Some horses, however, follow their instinct and flee, resulting in them crashing through or jumping over their stable doors. Fleeing understandably and easily causes serious injuries from damage caused by the door or by fleeing towards other hazards.

Horse and fireworks
Turn them out into the field when there’s fireworks?
Or The Field?

Compared to when stabled, horses kept in a field can flee much more easily though this depends on the size of the field. As they have got more space they’re also less likely to get injured when trying to flee.

If outdoors, there is a larger area which they can look over rather than being enclosed and only seeing a small space.  Allowing them to see into the distance gives them the opportunity to investigate what is occurring and find places to flee to.

Finally, when in the field, a horse is likely to be with some companions who will help reassure each other through strength in numbers.

I have, however, heard of horses stampeding through fences due to fireworks and causing injuries or even fatalities. That risk is still present if stabled though as horses are more than strong enough to break out of their stable by sheer force, especially when panicking.

Saying that though, horses like a routine.  Their stress levels will be greater if you break their routine.  Therefore, it is often better to treat them as you normally would rather than suddenly go against their routine.

Stereo to distract from fireworks
Put on some music to help distract from the fireworks
How best to Help

Whether they are stabled or in a field you can do things to make them as calm and safe as possible;

  • Around bonfire night/ New Years Eve keep your eye out for local firework displays.

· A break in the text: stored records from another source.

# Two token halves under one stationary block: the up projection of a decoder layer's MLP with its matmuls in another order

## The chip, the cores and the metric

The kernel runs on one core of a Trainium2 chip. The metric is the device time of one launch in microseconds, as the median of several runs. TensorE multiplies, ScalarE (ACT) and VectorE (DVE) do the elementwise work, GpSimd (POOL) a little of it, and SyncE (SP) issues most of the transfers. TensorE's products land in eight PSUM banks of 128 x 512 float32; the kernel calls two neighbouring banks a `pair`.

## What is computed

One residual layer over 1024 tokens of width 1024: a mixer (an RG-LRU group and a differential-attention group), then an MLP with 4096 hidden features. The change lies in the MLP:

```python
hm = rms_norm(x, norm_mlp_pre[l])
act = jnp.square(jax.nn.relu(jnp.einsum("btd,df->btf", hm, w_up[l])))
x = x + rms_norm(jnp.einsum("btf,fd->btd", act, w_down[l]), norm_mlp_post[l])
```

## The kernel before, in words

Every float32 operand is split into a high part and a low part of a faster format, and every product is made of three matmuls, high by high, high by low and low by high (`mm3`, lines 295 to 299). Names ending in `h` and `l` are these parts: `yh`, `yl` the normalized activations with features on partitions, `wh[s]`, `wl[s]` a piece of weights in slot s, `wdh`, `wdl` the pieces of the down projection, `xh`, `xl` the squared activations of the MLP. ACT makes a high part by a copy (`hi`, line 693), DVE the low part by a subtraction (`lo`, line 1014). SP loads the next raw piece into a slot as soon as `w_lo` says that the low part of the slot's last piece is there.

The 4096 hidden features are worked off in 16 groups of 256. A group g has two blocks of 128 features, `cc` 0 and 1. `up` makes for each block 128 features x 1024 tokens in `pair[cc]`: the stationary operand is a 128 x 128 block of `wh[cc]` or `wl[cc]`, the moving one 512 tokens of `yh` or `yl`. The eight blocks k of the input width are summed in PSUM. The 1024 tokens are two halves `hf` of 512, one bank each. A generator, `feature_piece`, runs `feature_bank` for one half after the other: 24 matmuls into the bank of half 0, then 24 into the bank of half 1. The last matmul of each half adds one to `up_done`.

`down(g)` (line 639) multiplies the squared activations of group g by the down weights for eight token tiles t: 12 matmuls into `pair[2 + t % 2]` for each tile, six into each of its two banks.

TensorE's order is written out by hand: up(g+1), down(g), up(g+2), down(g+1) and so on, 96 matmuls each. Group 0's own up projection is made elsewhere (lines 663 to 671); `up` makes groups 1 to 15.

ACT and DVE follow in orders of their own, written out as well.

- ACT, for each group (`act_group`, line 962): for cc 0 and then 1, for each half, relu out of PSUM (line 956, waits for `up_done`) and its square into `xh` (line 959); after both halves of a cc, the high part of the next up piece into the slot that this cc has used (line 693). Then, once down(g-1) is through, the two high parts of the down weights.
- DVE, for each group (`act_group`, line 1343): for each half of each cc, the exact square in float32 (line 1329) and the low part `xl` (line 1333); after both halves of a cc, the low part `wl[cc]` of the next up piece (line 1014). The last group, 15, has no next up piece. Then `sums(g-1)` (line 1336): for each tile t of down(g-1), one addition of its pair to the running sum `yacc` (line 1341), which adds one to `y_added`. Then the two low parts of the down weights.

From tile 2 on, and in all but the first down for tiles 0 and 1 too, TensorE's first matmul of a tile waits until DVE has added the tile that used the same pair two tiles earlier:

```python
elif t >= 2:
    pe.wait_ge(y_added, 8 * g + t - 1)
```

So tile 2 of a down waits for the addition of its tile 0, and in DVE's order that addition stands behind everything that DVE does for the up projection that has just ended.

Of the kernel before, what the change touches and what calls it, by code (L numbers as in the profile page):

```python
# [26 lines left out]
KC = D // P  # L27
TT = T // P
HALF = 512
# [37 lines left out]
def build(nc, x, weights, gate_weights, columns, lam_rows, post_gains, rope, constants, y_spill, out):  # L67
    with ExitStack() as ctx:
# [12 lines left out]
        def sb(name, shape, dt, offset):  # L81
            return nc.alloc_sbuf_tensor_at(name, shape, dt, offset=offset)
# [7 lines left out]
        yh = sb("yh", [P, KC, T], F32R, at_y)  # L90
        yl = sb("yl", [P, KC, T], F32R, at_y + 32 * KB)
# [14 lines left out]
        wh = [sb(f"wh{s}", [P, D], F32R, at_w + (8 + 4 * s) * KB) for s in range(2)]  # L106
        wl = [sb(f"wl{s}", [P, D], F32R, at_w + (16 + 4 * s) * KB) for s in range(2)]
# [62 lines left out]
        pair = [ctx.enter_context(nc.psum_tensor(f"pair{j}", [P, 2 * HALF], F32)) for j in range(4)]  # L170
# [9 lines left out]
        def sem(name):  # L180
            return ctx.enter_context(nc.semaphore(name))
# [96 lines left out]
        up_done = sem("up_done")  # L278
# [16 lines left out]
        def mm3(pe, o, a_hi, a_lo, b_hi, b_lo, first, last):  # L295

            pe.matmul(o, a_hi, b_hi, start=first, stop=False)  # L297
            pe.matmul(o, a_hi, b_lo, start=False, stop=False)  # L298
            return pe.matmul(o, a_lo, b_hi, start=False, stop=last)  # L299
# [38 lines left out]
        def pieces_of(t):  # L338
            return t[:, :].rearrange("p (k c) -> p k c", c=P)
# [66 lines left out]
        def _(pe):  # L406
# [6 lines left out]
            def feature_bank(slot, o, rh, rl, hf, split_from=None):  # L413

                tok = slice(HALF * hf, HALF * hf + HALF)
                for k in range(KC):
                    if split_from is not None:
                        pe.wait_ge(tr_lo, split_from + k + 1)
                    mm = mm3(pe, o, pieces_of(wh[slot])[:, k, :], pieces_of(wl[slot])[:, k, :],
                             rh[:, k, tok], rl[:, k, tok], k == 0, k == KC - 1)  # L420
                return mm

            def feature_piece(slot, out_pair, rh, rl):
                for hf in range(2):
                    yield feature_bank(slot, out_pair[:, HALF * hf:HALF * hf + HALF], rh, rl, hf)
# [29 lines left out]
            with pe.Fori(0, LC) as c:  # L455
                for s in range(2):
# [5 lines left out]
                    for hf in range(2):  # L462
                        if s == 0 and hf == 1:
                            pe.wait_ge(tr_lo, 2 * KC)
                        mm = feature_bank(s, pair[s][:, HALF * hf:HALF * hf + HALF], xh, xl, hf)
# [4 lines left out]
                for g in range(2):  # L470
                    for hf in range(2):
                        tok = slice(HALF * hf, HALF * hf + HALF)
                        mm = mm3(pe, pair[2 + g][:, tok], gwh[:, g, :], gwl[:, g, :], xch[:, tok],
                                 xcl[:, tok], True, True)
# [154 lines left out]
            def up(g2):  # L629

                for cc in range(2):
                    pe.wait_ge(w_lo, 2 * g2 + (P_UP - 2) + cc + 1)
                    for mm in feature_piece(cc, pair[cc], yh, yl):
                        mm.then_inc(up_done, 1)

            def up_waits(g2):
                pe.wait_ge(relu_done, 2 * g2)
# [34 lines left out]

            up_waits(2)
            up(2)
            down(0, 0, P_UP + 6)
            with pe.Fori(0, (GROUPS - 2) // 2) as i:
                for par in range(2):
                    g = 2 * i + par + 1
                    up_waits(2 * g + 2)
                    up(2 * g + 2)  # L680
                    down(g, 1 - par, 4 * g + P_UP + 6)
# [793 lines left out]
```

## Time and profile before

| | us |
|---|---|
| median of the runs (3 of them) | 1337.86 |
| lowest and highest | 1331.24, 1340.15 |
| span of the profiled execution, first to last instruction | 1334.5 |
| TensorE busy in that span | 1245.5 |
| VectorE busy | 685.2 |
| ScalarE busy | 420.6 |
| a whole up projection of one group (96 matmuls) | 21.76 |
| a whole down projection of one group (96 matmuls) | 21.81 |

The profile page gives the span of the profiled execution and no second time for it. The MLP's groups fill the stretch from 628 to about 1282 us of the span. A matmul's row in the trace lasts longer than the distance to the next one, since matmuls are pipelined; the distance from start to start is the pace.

Also, talk to your neighbours to see if they are letting any fireworks off.  This will help you prepare more as you will know how close they will be and the times they will be set off.
  • Allowing them to at least see a companion can help calm them down a bit
  • Putting on some music; that can both muffle the noise of fireworks and distract the horse from the fireworks.
  • Make sure there is no debris/ hazards in the stable or field that they could injure themselves on.
  • Try and ensure the field or stable is as secure as possible.
  • Ensure your horse is not left alone; someone needs to be there in case something goes wrong.  However, if a horse panics do NOT go in a stable with it.  If you do you will cause it more stress and may get injured.
  • Make sure you have your vet’s number in case they have an injury or are becoming extremely distressed.
  • If your horse has previously been distressed by fireworks talk to your vet about using sedatives to keep them calm.  Sedatives are not suitable for all horses.  Also, if your horse is sedated you must stay with them until it wears off to monitor them for problems with breathing, falling over and colic.
Further Advice

The British Horse Society also gives out information on how to help your horse around fireworks.

I hope this blog helps horse owners, riders and general members of the public to understand the issues facing horses and to try to help to reduce the horse’s fear levels.